In the 1990s, 'Reviving Ophelia' created a roadmap for raising teenage girls. A new edition of the book offers new paths forward for a new era.

Twenty-five years ago Dr. Mary Pipher’s seminal book Reviving Ophelia: Saving the Selves of Our Adolescent Girls was released. The book, which was built on Pipher’s own experiences being a family and child therapist, explores the difficulty of growing into adolescence as a girl, and it was a revelation for parents of the mid-’90s who were wondering where their happy teen girl went the minute she hit puberty. The book offered adults insight into a world that was otherwise closed to them: the emotional lives of their own teenage daughters. Pipher presented problems and solutions around teenage girlhood and reminded readers that the best parent is the one who helps their teenage daughters be their authentic selves. The book has never gone out of print.

A lot has changed in the past quarter-century, which compelled Dr. Pipher and her daughter, Sara Gilliam, to write a new edition of the book, which they updated to include more information about anxiety and about technology — particularly social media and smartphones — and how it shapes teenage girlhood. Fatherly spoke to Pipher and Gilliam about the state of teenage girls in America and how parents can help them be their best selves.

What compelled you to revisit Reviving Ophelia now?

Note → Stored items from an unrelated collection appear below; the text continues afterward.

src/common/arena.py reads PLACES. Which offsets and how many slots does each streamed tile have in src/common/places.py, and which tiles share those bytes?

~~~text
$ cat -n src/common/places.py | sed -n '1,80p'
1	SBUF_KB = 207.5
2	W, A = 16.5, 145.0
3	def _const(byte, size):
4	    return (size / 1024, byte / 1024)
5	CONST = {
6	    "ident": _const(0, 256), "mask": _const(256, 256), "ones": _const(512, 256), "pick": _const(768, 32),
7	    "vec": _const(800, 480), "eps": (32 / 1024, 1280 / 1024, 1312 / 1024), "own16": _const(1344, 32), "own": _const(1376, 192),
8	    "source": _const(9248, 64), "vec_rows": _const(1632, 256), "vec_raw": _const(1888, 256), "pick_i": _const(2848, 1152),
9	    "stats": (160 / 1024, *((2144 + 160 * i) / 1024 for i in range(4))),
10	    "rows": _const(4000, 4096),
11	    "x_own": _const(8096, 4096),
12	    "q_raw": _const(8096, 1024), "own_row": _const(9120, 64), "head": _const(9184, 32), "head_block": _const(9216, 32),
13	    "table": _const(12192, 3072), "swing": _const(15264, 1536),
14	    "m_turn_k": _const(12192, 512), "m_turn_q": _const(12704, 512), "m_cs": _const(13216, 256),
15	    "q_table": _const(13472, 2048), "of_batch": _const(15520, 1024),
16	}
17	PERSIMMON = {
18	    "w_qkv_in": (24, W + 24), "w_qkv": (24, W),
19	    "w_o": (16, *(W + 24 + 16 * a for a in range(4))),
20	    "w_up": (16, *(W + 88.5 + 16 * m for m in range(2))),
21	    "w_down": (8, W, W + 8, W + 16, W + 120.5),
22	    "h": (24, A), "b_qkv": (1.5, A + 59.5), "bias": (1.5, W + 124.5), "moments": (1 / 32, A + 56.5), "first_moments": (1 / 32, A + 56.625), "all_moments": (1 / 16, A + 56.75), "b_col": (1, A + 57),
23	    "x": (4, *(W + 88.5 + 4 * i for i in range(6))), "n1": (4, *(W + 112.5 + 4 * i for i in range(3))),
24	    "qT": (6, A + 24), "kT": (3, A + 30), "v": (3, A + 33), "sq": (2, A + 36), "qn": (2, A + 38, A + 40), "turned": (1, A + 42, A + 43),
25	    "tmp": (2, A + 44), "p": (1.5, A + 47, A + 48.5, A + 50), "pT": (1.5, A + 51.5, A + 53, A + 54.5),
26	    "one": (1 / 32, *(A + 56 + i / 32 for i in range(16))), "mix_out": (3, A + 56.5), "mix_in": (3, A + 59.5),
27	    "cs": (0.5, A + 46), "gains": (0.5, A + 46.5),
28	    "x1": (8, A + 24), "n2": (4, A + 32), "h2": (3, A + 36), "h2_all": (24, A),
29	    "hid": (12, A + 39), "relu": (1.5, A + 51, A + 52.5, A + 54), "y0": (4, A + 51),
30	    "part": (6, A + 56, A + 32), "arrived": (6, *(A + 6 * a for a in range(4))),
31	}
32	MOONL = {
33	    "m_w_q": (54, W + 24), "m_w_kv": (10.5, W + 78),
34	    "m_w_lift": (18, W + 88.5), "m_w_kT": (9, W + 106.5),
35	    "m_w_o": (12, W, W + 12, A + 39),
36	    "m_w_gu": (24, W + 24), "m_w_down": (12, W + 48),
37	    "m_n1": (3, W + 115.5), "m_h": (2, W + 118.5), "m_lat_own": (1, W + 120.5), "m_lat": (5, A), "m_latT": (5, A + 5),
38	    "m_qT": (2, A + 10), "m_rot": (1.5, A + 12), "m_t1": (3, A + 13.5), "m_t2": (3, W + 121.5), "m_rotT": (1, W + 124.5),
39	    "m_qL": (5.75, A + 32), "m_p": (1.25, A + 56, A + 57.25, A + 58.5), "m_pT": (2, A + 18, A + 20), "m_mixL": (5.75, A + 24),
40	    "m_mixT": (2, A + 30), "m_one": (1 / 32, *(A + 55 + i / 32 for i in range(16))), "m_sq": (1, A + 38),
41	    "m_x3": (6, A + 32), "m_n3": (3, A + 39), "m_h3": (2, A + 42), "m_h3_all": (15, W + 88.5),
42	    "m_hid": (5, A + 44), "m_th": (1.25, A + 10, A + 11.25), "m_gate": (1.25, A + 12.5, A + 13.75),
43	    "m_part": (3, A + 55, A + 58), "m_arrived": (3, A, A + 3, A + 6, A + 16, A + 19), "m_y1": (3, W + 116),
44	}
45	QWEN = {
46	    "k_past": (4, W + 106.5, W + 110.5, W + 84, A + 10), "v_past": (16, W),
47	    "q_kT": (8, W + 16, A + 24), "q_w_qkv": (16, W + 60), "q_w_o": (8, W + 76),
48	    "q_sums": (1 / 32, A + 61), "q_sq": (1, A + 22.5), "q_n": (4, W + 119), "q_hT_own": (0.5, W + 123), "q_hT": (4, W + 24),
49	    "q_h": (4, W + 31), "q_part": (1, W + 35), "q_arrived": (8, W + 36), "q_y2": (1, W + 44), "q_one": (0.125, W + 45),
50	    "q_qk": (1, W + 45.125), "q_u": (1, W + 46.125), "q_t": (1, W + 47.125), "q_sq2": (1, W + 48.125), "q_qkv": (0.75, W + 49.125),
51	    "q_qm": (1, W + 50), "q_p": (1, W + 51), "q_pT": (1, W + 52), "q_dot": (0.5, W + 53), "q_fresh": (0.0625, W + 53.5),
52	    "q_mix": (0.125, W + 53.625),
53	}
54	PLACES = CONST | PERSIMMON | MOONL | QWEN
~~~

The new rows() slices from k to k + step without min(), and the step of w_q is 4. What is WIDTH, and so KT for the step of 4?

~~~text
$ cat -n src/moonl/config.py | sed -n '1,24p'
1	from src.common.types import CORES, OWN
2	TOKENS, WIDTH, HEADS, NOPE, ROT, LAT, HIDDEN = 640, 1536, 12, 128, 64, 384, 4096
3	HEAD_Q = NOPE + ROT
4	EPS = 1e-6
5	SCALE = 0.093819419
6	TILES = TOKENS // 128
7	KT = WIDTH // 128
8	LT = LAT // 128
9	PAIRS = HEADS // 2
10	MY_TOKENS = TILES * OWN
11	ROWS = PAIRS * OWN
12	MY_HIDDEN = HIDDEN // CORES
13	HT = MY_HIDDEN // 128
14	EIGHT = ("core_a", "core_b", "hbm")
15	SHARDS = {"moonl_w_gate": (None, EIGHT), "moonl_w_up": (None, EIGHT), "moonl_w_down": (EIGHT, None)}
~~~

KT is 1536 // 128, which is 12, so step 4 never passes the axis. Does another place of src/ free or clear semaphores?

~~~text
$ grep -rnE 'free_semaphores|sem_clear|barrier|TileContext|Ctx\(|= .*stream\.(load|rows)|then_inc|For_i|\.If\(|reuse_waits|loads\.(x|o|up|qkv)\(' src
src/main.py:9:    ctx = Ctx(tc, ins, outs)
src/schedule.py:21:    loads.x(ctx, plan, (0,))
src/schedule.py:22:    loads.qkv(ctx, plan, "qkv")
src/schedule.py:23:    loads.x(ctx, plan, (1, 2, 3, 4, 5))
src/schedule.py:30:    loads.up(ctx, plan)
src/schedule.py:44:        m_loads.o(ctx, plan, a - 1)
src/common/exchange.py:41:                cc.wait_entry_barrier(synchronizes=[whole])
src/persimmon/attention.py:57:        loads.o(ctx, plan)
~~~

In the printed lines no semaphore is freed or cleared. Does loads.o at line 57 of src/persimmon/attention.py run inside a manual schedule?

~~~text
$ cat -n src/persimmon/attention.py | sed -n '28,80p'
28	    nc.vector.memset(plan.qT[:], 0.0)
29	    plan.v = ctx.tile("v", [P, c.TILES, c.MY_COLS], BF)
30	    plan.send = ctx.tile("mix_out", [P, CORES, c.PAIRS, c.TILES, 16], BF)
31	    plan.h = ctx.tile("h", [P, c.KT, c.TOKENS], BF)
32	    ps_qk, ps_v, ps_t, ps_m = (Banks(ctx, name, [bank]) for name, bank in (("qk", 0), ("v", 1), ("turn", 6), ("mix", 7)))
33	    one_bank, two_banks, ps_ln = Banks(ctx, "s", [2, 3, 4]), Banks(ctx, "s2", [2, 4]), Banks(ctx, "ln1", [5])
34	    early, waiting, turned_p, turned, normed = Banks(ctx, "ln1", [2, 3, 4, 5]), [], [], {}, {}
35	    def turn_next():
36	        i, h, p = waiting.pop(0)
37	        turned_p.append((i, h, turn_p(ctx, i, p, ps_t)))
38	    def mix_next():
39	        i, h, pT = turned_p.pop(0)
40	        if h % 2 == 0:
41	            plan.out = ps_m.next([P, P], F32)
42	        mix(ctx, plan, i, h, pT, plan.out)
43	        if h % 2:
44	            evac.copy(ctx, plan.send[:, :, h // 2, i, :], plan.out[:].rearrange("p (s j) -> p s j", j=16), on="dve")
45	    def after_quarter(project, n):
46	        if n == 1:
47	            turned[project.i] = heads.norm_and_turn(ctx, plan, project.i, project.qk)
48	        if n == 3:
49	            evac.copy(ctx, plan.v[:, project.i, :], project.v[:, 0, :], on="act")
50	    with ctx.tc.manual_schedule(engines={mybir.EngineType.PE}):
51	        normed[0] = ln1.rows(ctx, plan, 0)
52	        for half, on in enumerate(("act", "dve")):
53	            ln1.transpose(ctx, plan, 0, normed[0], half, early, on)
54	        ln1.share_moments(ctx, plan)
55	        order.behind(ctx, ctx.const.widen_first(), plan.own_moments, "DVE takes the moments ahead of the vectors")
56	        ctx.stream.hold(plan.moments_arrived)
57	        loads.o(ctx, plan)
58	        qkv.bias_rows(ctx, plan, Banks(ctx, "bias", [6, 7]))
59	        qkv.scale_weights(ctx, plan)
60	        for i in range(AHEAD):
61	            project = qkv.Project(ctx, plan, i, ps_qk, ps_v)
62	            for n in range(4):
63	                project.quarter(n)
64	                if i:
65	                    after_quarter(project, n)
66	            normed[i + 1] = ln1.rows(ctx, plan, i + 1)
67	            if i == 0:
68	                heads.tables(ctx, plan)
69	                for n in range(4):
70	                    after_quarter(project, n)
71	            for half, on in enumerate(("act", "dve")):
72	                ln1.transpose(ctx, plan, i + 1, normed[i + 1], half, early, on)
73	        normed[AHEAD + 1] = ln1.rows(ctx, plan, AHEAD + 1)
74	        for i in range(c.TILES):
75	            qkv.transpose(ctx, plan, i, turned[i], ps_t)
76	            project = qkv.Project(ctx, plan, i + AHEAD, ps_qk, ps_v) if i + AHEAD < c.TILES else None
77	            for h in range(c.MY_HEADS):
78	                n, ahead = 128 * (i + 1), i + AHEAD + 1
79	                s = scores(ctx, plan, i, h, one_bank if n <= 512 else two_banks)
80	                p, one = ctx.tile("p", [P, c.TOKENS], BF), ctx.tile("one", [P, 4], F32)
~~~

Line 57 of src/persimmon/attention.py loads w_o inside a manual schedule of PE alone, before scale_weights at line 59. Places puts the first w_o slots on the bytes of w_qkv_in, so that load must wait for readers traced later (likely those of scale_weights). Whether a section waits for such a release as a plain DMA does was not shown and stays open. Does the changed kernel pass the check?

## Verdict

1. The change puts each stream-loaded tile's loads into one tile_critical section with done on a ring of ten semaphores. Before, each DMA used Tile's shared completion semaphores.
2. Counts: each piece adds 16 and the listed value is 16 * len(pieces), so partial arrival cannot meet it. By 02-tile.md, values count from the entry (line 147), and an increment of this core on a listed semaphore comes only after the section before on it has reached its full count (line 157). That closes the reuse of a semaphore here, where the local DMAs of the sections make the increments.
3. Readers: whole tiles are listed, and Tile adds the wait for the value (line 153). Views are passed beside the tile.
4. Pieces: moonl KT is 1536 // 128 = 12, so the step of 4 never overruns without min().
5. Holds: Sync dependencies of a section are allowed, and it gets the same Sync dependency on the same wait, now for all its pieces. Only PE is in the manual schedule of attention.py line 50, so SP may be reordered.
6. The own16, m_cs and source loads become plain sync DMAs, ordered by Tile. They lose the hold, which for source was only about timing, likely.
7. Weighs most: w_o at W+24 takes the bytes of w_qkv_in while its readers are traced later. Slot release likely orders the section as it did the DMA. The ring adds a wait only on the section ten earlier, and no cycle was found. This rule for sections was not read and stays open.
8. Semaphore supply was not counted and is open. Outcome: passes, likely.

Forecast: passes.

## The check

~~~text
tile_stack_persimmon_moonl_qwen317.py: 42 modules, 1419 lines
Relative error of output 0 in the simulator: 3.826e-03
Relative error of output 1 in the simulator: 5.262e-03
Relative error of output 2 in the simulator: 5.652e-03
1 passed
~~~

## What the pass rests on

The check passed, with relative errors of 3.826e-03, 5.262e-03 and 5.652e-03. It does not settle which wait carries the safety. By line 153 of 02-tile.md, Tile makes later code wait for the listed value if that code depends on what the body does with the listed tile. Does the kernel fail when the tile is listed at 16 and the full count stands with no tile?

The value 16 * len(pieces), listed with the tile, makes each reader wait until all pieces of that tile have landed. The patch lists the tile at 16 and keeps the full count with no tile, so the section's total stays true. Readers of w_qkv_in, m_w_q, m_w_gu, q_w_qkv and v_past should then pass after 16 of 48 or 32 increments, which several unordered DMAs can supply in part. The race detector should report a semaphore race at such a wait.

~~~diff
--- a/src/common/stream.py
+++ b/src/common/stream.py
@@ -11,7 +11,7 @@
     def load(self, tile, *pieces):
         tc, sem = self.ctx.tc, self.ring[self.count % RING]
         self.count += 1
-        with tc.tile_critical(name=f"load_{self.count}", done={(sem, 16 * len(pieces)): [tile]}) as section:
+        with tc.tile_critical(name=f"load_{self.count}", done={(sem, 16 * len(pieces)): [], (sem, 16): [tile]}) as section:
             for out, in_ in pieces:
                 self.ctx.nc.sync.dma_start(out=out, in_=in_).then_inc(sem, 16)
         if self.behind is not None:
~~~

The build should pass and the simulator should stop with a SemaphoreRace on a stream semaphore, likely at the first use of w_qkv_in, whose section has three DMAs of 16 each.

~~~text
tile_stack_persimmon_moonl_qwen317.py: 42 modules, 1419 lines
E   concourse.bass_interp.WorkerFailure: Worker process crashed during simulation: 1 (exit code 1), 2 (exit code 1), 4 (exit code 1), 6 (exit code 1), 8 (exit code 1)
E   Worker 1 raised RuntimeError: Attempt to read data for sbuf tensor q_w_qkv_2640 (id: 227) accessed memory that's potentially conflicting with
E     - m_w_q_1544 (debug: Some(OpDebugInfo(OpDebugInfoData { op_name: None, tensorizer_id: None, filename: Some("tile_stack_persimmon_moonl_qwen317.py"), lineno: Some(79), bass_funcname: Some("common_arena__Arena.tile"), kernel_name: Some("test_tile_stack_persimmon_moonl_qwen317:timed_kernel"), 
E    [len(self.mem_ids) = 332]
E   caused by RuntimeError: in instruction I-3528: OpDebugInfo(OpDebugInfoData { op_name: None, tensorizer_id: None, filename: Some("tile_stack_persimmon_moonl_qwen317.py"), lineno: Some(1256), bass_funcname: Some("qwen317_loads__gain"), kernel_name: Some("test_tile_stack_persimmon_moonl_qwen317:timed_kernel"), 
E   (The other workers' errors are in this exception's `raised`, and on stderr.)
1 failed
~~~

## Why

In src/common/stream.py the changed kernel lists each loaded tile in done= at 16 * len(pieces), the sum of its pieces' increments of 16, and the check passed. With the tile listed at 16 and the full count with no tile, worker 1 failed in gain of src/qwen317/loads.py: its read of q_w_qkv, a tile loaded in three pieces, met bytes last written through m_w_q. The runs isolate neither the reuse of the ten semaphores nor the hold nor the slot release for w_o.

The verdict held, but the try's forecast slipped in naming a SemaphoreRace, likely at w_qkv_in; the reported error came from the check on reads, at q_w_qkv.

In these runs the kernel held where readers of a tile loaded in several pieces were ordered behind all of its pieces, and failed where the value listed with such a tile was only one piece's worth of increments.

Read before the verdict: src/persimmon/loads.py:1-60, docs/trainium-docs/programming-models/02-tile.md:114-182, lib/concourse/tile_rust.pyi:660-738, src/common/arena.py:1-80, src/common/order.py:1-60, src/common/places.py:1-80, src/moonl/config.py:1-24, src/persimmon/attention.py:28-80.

Sara: The Columbine shooting happened in ’99, and launched this era that we live in now where school shootings are a commonplace occurrence. The original book was written before 9/11, before the average American had really heard of Al Qaeda or ISIS, or really put much thought into global terrorism. It came out before there was a really deep and broad understanding of global climate change. The biggest issue, of course, is social media and the advent of smartphones and iPads — the entire online world that teenagers in particular occupy. So, while the book really remained quite relevant and it’s never been out of print in 25 years, it was important to us for it to live on for 25 more years, and feel relevant to a new generation of mothers, daughters, teachers, and therapists.

So global terrorism, social media, climate change, school shootings. Those are all profound cultural shifts that took place after 1994. What else is new in the book?

S: There wasn’t a chapter on anxiety in the original version of Reviving Ophelia. And we’re seeing that it’s a fairly epidemic problem today with adolescent girls. And social media affects every aspect of a girl’s development. Physical, social, emotional, moral development. We wanted to deep dive into that.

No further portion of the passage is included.